Directions for this task »
Scan the entries for lines containing the string "after". Reply with how many there are, and nothing else.

Start of Task material

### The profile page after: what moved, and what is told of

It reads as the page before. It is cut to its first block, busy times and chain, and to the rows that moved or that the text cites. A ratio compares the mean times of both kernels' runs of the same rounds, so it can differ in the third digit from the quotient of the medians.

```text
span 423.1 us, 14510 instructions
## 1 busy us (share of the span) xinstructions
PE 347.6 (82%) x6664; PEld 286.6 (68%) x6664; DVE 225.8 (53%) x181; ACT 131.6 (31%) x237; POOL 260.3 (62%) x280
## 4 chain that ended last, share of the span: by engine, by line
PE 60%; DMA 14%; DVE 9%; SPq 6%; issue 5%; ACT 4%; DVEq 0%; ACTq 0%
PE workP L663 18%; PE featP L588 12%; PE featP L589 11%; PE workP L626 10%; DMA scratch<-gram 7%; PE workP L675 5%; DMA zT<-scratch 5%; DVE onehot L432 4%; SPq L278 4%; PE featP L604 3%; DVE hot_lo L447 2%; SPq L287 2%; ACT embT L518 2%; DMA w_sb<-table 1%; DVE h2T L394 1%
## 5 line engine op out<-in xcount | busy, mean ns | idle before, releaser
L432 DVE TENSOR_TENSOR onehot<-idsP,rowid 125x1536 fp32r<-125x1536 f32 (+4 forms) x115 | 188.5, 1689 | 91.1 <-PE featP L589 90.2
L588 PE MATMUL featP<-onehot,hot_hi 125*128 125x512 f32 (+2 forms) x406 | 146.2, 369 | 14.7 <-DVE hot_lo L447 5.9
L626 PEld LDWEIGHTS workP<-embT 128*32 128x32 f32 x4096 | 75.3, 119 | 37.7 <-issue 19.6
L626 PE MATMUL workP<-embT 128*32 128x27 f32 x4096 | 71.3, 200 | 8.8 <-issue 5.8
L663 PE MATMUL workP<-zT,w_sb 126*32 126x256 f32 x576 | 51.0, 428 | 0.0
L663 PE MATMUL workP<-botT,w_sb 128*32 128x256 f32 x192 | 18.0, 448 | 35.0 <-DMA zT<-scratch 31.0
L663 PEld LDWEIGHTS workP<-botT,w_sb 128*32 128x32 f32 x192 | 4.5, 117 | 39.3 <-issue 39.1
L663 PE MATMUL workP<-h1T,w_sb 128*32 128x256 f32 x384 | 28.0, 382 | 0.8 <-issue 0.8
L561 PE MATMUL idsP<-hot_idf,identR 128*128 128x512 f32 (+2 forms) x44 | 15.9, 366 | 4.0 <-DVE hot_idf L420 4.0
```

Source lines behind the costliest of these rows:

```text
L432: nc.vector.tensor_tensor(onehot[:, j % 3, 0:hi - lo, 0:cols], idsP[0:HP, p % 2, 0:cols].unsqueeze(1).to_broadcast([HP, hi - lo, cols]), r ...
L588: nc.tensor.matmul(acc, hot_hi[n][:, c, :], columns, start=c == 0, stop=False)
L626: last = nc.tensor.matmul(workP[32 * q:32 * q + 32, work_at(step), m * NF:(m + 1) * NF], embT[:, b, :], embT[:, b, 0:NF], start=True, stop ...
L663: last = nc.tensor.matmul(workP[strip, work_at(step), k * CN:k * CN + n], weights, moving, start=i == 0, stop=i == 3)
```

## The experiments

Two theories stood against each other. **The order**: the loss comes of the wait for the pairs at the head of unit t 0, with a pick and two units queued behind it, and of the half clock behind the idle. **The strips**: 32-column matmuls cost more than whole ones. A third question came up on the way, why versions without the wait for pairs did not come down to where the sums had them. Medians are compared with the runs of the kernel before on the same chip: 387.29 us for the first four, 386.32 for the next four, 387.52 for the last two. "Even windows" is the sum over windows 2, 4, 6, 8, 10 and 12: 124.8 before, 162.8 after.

End of Task material

Solution to this exercise »
2